The media-oriented systems transport (MOST) bus was initially intended for implementation on optical fiber to support high bit rates, but fiber and copper transport layers are currently defined. MOST provides a solution for automotive peripherals like radios, CD and DVD players, GPS navigation systems, and infotainment electronic control units (ECUs).
This FAQ describes the MOST bus and system specifications, compares it to other automotive bus alternatives, and introduces the automotive audio bus (A2B) developed to support distributed speakers and microphones in modem automobiles.
MOST was optimized for the automotive sector but is also used in non-automotive applications. It’s ideal for those that benefit from a daisy-chain or ring topology and synchronous data communication to transport audio, video, and data signals on plastic optical fiber (POF) (MOST25, MOST150) or electrical conductor (MOST50, MOST150) physical layers.
The motivations for developing MOST include electromagnetic compatibility (EMC) issues and the weight and size of the interconnect systems for multimedia devices in vehicles. For example, consider a basic system with a multimedia player, mobile phone interface, and radio connected to a user interface (four components).
Conventional interconnects require:
- Six cables for this system; total length: 12 meters
- Three conductors per cable; total conductor length: 36 meters
- 36 contacts; total weight: 1700 g
Using the MOST serial bus only requires:
- Four cables; total length: 9 meters
- One conductor per cable; total conductor length: 9 meters
- Eight contacts; total weight: 123 g
MOST offers a significant reduction compared to the conventional interconnect architecture. That savings adds up as the number of devices in a multimedia system increases (Figure 1).
The benefits of using MOST for multimedia data transport include:
- More manageable EMC concerns
- Fewer cables and connectors
- Shorter overall cabling length
- Lower weight and smaller volume
- Higher reliability and lower cost
The MOST serial bus supports the rapid growth of multimedia devices in today’s automobiles (Figure 2).

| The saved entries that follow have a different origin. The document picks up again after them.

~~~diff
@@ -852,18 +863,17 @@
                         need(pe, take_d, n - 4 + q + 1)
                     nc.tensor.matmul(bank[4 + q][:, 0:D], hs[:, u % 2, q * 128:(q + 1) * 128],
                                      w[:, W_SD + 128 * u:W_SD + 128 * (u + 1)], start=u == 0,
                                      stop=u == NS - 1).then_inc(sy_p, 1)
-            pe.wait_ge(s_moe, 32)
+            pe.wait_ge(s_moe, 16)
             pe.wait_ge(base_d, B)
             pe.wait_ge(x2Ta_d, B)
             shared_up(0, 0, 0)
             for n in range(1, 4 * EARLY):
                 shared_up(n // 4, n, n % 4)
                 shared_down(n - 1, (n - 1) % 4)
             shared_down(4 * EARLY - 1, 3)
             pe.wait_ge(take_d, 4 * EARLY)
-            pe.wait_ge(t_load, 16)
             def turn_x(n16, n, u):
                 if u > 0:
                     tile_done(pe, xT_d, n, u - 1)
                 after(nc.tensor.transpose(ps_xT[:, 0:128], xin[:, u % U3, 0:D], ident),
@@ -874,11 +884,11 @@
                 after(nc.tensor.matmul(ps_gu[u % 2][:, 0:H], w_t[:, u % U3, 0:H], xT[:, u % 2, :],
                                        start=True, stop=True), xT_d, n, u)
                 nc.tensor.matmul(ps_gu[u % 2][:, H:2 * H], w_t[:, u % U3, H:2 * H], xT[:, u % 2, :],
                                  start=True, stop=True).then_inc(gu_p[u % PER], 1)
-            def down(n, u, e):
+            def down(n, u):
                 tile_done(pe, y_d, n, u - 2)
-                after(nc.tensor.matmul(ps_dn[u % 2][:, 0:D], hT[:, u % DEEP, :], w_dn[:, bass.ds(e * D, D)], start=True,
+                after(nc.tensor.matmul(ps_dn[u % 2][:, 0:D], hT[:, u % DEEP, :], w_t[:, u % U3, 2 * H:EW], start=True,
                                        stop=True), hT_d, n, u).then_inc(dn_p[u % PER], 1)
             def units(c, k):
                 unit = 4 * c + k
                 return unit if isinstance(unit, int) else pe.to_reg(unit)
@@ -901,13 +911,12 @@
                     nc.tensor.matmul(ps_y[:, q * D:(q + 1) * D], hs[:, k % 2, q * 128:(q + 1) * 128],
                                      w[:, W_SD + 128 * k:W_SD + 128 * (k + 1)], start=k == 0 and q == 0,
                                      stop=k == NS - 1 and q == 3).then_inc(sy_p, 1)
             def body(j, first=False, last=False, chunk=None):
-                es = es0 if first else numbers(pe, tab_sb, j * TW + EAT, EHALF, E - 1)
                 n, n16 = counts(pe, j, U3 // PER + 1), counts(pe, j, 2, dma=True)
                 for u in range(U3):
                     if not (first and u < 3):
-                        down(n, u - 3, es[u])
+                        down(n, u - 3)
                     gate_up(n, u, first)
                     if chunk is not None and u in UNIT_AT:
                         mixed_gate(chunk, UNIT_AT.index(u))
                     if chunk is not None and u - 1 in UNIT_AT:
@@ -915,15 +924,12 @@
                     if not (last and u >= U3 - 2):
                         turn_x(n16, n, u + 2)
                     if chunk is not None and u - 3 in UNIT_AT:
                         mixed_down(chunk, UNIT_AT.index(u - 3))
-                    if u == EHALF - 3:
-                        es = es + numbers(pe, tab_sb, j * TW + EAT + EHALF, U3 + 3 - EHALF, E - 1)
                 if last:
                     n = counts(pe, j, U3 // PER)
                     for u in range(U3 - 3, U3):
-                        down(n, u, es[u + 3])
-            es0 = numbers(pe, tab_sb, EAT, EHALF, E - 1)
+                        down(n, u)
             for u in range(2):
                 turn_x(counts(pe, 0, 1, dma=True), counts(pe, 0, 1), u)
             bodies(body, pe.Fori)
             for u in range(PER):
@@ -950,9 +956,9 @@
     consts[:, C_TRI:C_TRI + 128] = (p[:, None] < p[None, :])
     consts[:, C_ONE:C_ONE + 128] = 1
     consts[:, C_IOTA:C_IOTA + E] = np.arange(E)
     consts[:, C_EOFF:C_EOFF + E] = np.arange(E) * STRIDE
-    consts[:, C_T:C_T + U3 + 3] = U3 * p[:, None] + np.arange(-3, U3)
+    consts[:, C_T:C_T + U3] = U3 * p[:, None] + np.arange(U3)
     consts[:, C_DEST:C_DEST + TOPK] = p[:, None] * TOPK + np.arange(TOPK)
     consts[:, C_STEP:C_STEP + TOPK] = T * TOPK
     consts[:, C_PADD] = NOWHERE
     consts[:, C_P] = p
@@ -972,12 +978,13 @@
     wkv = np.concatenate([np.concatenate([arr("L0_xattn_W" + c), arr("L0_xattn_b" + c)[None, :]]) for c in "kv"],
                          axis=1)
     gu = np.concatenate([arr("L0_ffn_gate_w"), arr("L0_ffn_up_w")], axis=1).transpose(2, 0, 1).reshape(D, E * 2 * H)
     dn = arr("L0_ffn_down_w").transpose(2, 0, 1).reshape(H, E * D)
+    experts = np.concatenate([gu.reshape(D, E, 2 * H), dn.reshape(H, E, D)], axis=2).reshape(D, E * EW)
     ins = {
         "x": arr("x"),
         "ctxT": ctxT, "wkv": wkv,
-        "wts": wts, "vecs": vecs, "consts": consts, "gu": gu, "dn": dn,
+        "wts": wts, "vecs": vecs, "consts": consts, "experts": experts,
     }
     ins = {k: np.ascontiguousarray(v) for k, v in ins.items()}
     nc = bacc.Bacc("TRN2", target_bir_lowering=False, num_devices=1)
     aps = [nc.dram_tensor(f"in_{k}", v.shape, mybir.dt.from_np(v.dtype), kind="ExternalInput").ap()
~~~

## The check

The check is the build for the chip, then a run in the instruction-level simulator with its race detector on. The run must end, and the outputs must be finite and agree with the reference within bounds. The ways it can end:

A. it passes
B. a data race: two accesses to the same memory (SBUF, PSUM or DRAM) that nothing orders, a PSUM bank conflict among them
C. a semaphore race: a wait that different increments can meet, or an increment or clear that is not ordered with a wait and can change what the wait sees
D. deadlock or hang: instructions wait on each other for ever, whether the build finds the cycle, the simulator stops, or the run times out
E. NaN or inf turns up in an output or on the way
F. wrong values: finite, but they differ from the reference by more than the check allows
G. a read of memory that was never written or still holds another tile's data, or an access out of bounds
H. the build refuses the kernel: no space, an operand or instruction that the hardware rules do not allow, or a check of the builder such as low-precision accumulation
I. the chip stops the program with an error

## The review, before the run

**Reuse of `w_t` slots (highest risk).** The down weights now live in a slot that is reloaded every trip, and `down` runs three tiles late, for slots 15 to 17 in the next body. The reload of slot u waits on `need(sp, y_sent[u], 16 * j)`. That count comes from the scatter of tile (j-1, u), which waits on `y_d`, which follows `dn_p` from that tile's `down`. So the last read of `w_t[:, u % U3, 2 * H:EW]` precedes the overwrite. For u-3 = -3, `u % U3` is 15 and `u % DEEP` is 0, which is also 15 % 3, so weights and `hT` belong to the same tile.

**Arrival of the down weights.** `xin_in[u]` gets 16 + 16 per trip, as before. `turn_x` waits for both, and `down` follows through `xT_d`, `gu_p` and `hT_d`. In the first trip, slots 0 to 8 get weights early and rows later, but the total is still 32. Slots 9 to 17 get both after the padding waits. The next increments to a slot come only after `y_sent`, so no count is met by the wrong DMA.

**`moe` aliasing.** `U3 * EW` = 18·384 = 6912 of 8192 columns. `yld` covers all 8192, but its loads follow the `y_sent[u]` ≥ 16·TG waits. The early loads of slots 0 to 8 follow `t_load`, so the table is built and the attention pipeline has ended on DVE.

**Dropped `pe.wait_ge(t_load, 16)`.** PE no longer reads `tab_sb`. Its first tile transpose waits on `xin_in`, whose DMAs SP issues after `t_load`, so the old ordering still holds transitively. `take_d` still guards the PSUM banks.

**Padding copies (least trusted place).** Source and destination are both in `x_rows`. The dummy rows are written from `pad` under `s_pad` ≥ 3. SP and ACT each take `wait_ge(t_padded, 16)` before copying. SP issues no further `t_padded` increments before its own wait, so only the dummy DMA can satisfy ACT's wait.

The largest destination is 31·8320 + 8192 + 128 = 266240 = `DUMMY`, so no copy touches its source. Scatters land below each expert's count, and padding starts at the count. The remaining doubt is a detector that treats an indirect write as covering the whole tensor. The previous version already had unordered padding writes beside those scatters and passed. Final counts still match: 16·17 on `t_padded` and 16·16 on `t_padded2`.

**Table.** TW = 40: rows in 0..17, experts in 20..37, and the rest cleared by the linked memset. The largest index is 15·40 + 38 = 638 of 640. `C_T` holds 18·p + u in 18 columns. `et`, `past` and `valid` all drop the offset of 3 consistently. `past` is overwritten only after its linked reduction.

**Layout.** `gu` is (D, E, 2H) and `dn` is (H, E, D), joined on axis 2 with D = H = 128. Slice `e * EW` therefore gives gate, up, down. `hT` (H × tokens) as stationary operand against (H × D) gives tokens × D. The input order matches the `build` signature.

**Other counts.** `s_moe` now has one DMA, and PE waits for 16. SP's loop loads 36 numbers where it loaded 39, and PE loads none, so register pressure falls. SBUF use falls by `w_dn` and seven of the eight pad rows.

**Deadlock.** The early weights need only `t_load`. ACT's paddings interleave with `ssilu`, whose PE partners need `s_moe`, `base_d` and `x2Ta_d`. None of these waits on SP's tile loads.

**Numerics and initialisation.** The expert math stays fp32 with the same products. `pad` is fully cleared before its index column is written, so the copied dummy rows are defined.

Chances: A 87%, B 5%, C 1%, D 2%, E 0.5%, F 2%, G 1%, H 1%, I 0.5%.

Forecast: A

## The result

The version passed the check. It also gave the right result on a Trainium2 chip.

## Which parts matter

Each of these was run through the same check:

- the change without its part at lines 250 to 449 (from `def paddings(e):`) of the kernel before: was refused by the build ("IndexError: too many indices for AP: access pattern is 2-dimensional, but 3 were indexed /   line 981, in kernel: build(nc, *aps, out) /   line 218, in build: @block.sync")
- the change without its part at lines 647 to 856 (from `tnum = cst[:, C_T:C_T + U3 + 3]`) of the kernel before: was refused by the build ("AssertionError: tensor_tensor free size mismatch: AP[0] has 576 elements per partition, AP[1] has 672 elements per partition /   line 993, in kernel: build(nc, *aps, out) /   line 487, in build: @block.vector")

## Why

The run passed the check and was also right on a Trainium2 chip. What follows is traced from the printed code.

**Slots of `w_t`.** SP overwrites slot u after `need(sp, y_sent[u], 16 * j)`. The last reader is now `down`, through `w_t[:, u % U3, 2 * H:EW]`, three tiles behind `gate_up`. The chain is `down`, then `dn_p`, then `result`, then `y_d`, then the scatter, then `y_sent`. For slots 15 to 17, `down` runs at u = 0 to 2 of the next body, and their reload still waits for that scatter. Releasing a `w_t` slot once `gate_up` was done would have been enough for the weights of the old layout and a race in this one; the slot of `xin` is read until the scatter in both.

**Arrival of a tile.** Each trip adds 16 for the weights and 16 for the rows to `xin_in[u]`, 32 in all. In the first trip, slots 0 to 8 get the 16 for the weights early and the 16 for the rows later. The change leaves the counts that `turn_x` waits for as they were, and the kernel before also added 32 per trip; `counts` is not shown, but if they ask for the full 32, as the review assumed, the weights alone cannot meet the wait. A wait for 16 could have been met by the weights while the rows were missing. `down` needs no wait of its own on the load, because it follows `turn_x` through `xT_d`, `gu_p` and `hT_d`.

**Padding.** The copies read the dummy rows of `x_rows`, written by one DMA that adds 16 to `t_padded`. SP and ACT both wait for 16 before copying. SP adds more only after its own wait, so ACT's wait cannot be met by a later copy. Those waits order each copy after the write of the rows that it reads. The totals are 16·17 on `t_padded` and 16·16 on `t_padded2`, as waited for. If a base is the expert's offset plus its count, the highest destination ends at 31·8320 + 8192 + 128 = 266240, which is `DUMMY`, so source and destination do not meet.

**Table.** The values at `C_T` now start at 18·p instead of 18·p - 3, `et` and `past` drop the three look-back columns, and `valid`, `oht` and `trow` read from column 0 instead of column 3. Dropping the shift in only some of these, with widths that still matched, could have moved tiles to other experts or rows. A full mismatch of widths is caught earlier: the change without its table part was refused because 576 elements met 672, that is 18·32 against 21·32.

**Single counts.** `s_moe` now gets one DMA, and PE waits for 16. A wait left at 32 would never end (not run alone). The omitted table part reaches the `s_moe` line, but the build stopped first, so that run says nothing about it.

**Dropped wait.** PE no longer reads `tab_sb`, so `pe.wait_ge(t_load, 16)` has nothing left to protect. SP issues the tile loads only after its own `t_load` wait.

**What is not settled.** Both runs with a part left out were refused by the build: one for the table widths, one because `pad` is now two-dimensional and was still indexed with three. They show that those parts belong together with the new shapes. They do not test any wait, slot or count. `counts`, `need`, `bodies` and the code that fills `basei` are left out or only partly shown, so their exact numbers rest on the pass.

The physical and data link layer and the seven layers of the ISO/OSI-Model for data communication are defined in the MOST specification. The integration of the MOST protocol in multimedia devices is simplified through the use of standardized interfaces.
MOST is a software protocol and hardware architecture. For multimedia device designers, MOST offers a communications protocol and access to device functionality through a standardized application programming interface (API). The MOST Network Services driver software supports communications and includes Basic Layer System Services (Layer 3, 4, 5) and Application Socket Services (Layer 6). The MOST Network Services driver elements support the MOST protocol between the API on Layer 7 and the Network Interface Controller on the physical layer.
A MOST network can manage up to 46 devices in a ring configuration. The plug-and-play capability enables MOST devices to be quickly added to or deleted from the network. Optionally, these networks can be implemented using a virtual star or other topologies. Redundant double-ring topologies are typically used for safety-critical devices and applications.
One device in a MOST network is considered the timing master, which continuously supplies the network with MOST frames. The start of each frame transfer begins with a preamble that other devices (called timing followers) use for synchronization. Continuous synchronization updates for the timing followers are enabled using the synchronous transfer from the timing master.
So, why not use already established automotive buses? This is because they do not all provide an equivalent tradeoff between cost and performance.
- BroadR-Reach is used in some automotive Infotainment networks. It offers speeds up to 10 Gbit/s, but is more costly.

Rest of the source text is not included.